# Task description:
Find the string "hardware" in the records. Copy each line that has it.
═════ Data supplied ═════
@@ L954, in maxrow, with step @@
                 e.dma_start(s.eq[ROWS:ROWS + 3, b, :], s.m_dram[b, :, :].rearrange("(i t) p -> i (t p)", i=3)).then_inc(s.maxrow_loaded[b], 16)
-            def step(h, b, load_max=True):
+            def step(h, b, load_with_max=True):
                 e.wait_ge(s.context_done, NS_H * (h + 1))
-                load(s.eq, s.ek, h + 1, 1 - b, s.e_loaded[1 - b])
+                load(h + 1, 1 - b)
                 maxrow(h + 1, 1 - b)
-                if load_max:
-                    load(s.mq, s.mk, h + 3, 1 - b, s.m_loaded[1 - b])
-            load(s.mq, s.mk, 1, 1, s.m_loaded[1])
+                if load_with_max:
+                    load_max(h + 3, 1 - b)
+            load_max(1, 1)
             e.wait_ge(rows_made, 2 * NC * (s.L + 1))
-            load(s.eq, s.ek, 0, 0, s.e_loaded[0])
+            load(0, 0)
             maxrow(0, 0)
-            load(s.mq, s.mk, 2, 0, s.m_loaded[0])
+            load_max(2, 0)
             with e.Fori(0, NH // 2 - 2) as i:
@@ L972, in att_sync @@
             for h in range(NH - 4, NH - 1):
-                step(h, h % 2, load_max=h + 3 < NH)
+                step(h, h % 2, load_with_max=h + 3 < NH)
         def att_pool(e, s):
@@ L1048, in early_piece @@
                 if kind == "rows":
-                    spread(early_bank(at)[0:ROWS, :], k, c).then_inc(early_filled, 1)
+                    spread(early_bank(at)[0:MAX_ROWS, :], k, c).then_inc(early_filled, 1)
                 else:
═════
═════ Data supplied ═════
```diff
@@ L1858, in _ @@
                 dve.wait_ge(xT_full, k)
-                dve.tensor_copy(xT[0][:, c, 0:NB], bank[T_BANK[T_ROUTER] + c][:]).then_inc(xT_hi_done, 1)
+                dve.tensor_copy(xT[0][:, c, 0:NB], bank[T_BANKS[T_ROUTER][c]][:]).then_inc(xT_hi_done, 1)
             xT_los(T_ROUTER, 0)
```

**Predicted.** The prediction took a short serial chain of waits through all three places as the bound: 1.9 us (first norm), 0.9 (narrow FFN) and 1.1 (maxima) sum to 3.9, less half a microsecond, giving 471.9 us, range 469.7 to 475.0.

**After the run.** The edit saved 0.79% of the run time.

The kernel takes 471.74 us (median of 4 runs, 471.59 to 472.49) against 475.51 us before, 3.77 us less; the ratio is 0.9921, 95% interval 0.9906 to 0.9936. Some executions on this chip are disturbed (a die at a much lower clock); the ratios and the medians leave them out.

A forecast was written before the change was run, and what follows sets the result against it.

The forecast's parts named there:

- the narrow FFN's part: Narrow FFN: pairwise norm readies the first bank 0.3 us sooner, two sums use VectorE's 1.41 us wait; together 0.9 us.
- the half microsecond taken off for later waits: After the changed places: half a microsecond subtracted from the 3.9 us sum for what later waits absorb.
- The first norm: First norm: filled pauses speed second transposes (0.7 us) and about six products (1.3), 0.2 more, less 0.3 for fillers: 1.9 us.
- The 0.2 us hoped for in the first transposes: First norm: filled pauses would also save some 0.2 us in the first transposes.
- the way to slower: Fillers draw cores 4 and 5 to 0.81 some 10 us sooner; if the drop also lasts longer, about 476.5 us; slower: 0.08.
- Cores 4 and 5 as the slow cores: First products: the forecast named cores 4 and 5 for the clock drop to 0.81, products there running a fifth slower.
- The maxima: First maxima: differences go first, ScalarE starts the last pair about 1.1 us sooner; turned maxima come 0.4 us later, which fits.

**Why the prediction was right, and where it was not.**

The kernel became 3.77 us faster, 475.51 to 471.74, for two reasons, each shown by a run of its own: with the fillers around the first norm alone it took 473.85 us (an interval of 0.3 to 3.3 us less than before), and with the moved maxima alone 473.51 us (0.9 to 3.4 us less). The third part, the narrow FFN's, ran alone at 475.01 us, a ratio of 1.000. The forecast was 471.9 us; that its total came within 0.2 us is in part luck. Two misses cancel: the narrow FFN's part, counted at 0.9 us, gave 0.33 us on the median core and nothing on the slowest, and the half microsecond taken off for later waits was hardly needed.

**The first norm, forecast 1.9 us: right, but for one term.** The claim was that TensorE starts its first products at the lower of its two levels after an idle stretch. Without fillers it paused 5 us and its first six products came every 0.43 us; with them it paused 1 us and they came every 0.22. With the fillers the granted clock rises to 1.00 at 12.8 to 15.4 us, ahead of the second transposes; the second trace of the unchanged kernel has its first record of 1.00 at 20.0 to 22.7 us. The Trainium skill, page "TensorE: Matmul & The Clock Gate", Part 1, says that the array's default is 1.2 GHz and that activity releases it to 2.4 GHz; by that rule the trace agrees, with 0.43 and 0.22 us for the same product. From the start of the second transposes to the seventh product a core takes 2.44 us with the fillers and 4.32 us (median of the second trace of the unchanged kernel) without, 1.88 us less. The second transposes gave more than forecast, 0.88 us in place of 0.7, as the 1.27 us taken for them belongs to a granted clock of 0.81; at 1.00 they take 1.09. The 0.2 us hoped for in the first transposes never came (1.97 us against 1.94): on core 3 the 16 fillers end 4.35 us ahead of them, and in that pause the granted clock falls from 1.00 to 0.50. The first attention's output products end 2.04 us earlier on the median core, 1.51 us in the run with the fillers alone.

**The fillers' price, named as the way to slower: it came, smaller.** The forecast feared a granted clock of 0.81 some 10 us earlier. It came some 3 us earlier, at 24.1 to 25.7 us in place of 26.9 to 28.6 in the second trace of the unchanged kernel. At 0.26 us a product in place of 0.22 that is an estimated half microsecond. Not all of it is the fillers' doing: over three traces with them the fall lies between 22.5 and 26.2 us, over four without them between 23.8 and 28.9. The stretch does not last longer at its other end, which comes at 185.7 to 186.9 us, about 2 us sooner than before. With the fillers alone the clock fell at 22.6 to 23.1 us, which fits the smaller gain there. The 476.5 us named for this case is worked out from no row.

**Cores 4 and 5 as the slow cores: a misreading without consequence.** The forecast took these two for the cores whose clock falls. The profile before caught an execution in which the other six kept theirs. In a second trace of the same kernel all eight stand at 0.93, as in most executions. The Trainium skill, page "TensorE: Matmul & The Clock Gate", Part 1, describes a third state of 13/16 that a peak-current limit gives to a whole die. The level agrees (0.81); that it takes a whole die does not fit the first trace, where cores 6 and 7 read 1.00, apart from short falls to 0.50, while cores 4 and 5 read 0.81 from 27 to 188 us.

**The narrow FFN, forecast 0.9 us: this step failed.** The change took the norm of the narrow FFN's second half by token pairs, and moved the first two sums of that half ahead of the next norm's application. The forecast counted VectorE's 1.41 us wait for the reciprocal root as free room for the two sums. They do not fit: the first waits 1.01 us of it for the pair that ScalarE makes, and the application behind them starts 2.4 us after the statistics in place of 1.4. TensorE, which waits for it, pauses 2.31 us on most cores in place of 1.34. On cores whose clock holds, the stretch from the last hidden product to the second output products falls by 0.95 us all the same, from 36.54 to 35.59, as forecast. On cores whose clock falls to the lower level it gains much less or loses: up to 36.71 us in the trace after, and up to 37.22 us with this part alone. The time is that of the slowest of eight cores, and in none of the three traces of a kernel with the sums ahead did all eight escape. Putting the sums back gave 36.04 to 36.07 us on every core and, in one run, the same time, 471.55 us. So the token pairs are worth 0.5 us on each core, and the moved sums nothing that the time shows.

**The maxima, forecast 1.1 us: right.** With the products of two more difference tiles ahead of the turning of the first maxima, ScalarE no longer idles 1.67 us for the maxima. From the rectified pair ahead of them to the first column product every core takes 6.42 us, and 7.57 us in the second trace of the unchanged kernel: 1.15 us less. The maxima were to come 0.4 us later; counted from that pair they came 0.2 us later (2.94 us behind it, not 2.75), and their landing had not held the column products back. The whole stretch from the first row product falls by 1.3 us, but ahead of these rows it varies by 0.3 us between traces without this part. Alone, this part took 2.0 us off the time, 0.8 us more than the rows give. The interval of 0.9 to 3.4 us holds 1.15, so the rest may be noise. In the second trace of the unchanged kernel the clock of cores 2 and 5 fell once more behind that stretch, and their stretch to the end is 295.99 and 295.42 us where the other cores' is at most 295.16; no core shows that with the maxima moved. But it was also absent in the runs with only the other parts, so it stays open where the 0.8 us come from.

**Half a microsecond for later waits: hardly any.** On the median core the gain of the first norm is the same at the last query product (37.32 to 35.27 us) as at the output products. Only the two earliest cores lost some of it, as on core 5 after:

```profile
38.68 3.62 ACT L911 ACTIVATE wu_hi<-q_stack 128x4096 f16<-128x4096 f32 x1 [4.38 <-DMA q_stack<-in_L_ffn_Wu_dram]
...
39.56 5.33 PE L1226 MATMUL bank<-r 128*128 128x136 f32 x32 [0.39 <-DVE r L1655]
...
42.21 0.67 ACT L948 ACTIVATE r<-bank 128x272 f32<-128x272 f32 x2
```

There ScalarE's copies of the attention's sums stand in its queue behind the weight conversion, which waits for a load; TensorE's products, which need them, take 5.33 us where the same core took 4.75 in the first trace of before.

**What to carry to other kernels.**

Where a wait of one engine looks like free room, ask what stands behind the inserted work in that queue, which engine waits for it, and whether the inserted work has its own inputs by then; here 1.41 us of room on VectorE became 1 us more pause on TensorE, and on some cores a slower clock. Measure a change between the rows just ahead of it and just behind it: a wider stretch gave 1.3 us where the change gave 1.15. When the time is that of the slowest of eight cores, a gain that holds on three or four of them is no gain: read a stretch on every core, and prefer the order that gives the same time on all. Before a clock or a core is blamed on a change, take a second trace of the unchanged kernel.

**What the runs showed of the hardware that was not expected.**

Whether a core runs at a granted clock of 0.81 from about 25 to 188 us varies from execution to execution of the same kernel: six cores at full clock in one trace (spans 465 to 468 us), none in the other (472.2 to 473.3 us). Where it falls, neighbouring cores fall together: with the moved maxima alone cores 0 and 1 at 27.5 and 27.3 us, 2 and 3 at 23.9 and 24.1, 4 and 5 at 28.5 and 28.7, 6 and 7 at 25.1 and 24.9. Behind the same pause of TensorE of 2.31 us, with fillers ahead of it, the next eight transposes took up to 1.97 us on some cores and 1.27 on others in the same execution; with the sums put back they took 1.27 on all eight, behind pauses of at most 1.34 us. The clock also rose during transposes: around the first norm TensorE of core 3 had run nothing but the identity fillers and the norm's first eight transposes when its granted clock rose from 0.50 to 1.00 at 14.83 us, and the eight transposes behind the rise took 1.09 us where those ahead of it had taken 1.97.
═════
═════ Data supplied ═════
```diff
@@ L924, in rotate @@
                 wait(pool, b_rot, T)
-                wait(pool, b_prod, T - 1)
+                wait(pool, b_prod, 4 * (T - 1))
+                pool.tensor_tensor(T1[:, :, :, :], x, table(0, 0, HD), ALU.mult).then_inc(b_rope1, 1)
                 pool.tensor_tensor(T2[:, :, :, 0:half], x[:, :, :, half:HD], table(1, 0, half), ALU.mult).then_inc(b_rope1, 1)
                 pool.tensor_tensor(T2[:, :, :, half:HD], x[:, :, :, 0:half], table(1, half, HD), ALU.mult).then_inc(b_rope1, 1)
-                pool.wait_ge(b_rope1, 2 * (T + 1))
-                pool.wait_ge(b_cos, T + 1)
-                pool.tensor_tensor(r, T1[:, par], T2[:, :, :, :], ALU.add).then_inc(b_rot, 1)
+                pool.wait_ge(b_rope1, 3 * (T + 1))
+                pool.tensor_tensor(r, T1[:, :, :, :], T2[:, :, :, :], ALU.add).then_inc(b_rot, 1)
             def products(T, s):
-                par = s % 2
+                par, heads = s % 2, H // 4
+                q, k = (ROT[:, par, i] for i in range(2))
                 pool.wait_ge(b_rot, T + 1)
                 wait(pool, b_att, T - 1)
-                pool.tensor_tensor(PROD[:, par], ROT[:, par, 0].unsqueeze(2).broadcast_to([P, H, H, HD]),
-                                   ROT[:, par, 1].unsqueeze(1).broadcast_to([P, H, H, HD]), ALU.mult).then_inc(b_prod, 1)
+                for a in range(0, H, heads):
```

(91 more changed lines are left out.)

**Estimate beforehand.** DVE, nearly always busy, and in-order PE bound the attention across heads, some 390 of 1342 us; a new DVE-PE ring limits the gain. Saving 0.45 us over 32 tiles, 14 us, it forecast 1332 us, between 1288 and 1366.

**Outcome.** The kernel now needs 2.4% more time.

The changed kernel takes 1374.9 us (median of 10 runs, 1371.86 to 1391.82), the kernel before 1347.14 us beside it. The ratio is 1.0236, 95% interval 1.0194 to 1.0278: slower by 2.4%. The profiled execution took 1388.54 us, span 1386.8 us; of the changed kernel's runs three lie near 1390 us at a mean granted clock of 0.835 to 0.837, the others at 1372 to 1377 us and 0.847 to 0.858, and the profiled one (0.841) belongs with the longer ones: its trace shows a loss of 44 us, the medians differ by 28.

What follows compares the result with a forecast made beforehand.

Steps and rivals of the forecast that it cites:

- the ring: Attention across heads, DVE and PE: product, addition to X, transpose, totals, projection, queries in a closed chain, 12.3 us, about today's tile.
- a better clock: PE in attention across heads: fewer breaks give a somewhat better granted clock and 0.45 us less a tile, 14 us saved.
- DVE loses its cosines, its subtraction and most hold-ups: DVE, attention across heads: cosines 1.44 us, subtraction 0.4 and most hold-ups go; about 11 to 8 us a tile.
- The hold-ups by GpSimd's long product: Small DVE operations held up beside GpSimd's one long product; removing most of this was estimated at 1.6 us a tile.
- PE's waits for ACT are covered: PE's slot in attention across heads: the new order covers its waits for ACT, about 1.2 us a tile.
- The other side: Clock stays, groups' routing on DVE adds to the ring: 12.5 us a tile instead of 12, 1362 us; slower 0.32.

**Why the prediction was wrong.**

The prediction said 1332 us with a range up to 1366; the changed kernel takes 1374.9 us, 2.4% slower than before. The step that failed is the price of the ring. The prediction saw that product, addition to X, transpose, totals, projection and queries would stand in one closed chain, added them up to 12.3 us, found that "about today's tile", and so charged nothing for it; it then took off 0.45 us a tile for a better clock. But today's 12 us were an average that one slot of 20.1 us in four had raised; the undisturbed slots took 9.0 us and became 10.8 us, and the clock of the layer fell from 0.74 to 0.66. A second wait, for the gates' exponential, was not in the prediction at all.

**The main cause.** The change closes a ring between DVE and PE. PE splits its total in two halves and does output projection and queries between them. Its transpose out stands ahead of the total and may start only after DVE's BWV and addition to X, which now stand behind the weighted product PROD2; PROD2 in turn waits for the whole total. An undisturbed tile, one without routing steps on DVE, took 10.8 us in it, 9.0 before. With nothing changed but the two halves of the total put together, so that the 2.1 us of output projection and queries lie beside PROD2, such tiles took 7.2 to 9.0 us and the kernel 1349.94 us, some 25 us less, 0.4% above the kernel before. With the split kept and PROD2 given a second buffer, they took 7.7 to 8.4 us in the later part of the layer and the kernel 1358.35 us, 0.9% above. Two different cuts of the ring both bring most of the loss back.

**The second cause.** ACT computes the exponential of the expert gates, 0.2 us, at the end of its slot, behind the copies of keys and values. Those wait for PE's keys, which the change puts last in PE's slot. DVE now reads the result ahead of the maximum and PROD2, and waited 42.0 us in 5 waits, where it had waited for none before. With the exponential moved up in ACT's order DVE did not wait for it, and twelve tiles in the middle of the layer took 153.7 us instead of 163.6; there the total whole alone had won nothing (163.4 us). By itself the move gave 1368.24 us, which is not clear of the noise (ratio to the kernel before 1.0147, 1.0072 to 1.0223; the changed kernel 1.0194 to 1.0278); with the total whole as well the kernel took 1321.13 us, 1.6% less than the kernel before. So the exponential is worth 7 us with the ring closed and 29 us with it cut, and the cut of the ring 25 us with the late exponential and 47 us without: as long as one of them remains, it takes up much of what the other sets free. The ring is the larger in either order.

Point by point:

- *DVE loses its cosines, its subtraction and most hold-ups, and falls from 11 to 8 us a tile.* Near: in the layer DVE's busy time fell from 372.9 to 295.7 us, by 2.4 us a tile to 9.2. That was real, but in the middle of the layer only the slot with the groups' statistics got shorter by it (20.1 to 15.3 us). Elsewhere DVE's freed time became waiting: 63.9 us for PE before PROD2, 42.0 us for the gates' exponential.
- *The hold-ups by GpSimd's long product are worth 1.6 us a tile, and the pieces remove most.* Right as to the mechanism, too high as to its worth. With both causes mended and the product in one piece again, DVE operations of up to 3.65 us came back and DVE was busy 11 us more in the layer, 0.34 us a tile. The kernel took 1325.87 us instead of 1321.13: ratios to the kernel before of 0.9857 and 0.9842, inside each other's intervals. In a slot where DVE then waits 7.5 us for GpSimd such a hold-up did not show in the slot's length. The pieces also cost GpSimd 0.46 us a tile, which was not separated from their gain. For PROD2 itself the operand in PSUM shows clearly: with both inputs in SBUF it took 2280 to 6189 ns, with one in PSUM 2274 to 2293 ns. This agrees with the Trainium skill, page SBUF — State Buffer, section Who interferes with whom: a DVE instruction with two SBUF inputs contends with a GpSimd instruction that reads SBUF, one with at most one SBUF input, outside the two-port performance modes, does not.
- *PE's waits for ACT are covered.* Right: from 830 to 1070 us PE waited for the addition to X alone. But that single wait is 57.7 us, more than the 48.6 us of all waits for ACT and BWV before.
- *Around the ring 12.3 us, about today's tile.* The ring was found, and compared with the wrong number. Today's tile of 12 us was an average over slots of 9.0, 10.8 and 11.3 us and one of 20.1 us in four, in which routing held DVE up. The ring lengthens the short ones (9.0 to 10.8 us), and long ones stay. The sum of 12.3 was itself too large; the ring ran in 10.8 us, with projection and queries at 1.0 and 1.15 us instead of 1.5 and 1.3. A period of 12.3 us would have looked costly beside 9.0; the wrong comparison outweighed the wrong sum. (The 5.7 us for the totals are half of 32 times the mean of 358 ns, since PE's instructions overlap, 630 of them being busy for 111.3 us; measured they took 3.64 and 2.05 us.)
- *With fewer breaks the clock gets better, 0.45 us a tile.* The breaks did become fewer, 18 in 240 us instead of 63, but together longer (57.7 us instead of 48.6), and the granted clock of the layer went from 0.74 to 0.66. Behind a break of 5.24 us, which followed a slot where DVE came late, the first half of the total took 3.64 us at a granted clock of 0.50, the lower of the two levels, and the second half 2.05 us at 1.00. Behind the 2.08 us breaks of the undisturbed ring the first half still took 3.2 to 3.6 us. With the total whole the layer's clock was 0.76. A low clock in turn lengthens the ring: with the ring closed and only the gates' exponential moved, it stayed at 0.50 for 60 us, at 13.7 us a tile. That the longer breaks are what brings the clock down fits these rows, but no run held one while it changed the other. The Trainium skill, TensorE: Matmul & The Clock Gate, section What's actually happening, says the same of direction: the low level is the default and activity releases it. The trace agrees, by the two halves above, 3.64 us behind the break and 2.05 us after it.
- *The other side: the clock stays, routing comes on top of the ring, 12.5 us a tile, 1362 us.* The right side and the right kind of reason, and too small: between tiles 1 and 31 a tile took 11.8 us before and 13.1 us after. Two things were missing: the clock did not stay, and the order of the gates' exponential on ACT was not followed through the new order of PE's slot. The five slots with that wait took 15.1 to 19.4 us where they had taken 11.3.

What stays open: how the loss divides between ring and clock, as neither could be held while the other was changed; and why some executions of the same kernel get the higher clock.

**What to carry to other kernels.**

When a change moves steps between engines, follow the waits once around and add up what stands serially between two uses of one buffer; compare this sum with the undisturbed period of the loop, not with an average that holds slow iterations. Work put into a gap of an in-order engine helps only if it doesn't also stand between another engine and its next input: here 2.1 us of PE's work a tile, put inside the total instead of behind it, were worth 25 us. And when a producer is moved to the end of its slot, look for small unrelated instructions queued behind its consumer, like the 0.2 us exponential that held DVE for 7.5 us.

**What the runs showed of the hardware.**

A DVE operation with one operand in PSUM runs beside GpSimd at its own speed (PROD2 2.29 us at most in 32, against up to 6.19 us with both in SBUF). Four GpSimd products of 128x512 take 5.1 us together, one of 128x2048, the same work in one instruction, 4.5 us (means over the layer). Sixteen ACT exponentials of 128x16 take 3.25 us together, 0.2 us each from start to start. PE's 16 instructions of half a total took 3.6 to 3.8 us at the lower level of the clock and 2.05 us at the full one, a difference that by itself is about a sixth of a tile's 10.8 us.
═════
# The completed task:
**What the runs showed of the hardware that was not expected.**
**What the runs showed of the hardware.**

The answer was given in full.